One problem was that MPs were expected to be all things to all men. One minute they were in their surgery dealing with a constituent worried about a pot hole outside their house, and the next expected to deal with affairs of state.

On the question of pay, the issue of second jobs was mentioned. Some MPs have significant commitments, and sizeable earnings, from this activity and this raises the question, where do their loyalties lie (and when do they get the time to do the job they are elected to do?)? Linked was the question – some might say scandal – of lobbying which was on a huge scale. Isabel Hardman’s book ‘Why we get the wrong politicians‘ which painted a fairly grim picture of life as an MP.

The legal system was mentioned and the jury system where a group was selected more or less at random, to hear a case and decide on guilt or otherwise. Could this not be a model for politics? We were reminded that one of the objectives of SDA is just such an idea – a citizens’ jury. This would review a problem in detail, using experts as necessary, and recommend a course of action. We had tried to introduce this idea with WC and Salisbury City Council, so far without success.
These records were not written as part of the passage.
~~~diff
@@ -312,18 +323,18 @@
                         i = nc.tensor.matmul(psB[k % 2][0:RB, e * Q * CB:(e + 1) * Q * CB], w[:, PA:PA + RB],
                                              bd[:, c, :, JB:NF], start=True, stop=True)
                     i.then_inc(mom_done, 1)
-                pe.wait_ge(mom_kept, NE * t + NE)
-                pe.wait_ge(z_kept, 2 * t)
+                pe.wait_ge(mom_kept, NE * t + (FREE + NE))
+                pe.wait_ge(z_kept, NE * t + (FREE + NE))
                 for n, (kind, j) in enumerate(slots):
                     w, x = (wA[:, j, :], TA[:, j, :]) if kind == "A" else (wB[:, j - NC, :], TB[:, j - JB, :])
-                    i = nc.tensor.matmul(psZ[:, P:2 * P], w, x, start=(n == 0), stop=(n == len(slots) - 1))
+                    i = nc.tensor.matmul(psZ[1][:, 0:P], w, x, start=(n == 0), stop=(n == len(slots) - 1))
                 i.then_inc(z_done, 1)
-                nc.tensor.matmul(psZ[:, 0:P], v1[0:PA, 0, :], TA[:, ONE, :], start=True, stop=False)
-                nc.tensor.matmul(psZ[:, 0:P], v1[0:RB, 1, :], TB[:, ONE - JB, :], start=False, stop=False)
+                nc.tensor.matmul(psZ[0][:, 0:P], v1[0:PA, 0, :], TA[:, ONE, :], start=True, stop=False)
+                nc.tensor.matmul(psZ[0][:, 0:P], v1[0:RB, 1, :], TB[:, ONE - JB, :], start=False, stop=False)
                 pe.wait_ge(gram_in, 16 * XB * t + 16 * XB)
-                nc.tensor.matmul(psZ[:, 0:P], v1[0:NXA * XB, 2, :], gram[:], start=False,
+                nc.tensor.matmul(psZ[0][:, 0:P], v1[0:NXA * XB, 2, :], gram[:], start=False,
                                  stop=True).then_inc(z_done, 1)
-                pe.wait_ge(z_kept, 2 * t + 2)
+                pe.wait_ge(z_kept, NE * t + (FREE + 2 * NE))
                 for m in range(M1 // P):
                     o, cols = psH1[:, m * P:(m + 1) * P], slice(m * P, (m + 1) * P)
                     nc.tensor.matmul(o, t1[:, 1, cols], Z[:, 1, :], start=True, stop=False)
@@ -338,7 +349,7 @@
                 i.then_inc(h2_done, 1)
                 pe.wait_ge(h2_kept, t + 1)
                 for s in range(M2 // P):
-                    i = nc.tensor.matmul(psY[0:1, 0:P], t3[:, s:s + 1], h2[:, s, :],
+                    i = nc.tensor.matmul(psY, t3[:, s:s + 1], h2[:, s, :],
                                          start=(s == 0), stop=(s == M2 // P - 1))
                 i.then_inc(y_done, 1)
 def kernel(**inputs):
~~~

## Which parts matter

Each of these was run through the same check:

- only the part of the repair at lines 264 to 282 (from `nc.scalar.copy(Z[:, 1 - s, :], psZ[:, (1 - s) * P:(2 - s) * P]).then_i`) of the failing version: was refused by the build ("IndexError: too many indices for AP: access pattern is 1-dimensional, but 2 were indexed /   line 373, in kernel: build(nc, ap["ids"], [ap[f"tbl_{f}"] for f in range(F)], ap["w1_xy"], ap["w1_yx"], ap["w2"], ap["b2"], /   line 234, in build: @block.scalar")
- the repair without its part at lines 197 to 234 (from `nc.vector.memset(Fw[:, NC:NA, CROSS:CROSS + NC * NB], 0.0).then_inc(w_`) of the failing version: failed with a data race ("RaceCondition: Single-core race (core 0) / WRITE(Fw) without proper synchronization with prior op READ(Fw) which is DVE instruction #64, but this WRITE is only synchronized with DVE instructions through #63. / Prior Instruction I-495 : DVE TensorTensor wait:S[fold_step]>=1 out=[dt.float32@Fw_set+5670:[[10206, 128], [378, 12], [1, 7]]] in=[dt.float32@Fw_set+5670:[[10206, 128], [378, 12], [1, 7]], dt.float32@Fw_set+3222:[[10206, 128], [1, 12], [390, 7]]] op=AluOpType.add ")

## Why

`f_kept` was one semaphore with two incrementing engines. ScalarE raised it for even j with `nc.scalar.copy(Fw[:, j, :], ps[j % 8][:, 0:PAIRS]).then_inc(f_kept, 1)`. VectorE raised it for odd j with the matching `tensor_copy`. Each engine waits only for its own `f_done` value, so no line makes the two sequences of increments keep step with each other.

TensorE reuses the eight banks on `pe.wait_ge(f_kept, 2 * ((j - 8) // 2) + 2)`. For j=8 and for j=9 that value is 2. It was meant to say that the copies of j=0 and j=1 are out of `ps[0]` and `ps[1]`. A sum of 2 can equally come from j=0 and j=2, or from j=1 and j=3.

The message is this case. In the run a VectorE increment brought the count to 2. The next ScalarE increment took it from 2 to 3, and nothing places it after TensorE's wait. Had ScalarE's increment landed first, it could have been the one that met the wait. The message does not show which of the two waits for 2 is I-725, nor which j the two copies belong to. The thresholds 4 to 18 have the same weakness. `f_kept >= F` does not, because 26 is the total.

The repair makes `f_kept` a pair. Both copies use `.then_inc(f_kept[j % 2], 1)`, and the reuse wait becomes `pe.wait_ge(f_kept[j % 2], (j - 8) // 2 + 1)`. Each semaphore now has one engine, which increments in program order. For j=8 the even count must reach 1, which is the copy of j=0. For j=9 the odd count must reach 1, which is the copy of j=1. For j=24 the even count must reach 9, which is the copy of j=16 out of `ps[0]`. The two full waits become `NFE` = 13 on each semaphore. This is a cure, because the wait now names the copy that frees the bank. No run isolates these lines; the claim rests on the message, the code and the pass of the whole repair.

One telling point was made however. We can talk about selection of MPs; lobbying; second jobs, and the poor quality of so many MPs, but the fact remains that it is we who select them at election time. Do we not get the MPs we deserve? How do we encourage the electorate to vote for the right person, although as Hardman points out, we are all too often presented with a candidate already selected by the local party?

We were reminded of Walter Lippman and his phrase ‘the Bewildered Herd’. Lippman had a low opinion of democracy and assumed many people were too disengaged to understand the complexity, made worse by poor journalism.

Peter Curbishley

Books mentioned:

Why we get the wrong politicians, Isabel Hardman, 2019, Atlantic Books.

Putin’s People: how the KGB took back Russia and then took on the West, 2020, Catherine Belton, William Collins.

Mistakes were made but not by me, 2007, Carol Tavris & Elliot Aronson, Harcourt.